(Collection entries)
╔══

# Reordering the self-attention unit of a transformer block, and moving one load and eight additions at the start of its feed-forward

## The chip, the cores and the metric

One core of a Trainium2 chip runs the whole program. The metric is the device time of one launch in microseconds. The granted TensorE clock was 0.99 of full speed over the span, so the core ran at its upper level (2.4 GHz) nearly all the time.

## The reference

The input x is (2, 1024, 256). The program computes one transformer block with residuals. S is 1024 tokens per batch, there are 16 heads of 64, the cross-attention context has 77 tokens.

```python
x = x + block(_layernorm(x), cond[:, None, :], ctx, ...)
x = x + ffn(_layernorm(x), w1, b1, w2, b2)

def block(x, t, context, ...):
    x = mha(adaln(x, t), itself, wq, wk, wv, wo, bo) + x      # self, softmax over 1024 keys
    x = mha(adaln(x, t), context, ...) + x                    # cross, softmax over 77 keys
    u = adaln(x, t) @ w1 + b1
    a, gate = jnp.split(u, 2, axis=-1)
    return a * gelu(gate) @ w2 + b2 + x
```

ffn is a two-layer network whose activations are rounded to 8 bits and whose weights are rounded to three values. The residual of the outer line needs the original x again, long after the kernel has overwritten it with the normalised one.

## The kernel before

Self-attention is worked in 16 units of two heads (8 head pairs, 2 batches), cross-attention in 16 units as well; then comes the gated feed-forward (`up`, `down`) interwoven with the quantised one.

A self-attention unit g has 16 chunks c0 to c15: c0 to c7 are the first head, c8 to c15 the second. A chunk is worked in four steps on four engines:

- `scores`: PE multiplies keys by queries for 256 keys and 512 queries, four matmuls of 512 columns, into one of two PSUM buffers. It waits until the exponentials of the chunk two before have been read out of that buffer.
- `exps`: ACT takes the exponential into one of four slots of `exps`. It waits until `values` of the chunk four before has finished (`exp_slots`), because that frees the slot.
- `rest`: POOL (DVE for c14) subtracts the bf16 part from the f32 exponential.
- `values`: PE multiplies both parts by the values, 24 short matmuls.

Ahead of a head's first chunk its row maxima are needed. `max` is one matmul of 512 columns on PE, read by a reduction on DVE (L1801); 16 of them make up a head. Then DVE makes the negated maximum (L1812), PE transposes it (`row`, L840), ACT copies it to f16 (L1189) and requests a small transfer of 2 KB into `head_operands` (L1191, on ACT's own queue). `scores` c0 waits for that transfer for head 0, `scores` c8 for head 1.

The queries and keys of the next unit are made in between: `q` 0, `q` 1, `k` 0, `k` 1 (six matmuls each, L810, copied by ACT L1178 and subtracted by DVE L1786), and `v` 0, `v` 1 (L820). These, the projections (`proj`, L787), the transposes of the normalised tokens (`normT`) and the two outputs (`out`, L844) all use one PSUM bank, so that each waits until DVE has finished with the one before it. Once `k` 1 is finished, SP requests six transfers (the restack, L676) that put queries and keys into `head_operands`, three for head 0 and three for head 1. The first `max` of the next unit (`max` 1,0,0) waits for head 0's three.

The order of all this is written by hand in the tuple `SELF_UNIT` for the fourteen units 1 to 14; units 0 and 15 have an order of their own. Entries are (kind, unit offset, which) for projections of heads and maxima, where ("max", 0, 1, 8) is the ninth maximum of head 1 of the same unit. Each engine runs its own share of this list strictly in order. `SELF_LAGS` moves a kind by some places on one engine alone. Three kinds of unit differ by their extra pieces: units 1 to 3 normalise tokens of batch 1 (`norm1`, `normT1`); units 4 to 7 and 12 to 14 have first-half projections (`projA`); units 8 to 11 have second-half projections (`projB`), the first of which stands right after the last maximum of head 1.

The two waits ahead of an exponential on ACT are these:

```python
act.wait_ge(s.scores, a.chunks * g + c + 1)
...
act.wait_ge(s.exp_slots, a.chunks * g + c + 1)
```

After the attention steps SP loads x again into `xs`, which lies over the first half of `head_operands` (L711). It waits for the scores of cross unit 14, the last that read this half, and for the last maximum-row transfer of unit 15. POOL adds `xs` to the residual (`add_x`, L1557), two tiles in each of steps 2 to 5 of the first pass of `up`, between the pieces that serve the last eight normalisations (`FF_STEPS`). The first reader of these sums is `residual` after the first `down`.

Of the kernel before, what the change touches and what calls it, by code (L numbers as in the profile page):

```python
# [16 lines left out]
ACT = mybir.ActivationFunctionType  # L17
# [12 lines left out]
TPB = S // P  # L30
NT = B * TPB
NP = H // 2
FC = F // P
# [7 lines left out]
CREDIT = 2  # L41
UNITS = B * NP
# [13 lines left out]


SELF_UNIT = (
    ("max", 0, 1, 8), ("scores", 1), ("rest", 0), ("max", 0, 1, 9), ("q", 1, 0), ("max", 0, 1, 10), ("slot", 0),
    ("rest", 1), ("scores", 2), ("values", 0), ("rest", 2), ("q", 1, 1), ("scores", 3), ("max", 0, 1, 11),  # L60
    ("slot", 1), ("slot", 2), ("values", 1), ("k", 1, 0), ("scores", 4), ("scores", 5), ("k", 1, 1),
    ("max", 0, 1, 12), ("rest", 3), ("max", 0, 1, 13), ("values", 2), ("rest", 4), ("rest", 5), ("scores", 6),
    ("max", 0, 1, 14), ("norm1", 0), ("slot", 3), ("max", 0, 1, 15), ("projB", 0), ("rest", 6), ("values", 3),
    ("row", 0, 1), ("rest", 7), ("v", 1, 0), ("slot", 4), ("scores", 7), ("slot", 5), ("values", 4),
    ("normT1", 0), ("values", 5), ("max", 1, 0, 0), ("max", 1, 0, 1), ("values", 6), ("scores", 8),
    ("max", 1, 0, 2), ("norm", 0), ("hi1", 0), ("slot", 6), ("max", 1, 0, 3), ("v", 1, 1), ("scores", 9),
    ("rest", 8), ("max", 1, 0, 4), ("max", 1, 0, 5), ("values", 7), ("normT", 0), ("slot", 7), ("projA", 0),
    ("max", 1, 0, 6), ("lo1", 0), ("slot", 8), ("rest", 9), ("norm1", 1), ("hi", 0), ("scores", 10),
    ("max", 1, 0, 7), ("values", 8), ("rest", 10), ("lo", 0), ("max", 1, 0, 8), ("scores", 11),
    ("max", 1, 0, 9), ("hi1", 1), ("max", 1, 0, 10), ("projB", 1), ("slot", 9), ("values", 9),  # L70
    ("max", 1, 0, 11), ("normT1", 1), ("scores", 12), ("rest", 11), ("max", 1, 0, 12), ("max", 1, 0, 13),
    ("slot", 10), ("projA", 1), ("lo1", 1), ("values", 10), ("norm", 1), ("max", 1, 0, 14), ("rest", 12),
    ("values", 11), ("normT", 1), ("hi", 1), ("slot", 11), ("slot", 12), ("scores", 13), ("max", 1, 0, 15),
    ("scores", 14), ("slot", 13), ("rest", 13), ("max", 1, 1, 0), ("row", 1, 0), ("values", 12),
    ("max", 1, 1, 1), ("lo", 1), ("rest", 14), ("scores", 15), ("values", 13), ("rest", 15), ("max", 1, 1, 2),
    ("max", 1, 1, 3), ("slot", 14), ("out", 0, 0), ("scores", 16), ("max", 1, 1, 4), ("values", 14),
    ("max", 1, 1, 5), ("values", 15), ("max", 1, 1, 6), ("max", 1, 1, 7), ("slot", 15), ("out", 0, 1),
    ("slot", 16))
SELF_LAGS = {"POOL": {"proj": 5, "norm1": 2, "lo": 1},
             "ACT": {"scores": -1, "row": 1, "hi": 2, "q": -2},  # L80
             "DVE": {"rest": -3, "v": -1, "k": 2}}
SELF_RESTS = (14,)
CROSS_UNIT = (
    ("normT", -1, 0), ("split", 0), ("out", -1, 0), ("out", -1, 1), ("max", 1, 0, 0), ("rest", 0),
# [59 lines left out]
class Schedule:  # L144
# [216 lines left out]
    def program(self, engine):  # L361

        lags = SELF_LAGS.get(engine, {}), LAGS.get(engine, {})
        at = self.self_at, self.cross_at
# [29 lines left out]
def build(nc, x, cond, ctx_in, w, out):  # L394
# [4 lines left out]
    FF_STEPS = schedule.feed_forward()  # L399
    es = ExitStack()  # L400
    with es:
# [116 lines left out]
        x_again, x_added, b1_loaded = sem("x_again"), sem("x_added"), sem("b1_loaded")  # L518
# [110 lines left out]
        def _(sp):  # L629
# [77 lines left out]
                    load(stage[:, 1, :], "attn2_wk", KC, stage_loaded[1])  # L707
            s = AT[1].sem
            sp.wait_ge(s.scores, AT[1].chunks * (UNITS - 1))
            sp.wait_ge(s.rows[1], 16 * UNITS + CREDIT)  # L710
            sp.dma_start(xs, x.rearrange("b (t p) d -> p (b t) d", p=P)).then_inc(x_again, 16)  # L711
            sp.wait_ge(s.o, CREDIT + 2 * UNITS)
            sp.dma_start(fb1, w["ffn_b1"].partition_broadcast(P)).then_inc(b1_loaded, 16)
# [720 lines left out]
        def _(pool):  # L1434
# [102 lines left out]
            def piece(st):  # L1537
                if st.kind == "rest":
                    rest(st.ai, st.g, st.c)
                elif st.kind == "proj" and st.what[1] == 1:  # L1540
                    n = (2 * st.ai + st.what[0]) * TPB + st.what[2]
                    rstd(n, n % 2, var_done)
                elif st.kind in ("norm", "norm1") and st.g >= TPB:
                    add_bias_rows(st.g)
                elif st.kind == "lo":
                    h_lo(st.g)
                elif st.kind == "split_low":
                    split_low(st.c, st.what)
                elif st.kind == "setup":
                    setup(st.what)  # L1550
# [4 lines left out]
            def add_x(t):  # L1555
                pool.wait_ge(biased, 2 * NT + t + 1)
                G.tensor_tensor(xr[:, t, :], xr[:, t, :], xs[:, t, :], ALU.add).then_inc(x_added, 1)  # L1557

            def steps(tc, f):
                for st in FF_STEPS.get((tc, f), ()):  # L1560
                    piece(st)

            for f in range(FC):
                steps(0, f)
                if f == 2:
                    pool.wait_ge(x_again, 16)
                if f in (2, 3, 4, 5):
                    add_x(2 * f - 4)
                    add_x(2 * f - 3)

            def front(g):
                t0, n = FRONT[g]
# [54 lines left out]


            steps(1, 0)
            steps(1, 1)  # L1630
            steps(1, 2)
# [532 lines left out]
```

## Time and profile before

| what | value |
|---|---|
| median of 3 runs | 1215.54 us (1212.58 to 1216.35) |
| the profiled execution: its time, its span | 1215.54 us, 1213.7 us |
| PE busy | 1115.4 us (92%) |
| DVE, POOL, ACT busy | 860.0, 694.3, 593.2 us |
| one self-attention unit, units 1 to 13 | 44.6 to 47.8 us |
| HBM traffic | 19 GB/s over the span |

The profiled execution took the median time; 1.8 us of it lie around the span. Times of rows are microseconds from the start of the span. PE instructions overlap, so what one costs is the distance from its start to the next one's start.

╚══

### Task goal
Lines with "median" in them are what the answer must contain; copy each from the records above.

### Response
| median of 3 runs | 1215.54 us (1212.58 to 1216.35) |
The profiled execution took the median time; 1.8 us of it lie around the span. Times of rows are microseconds from the start of the span. PE instructions overlap, so what one costs is the distance from its start to the next one's start.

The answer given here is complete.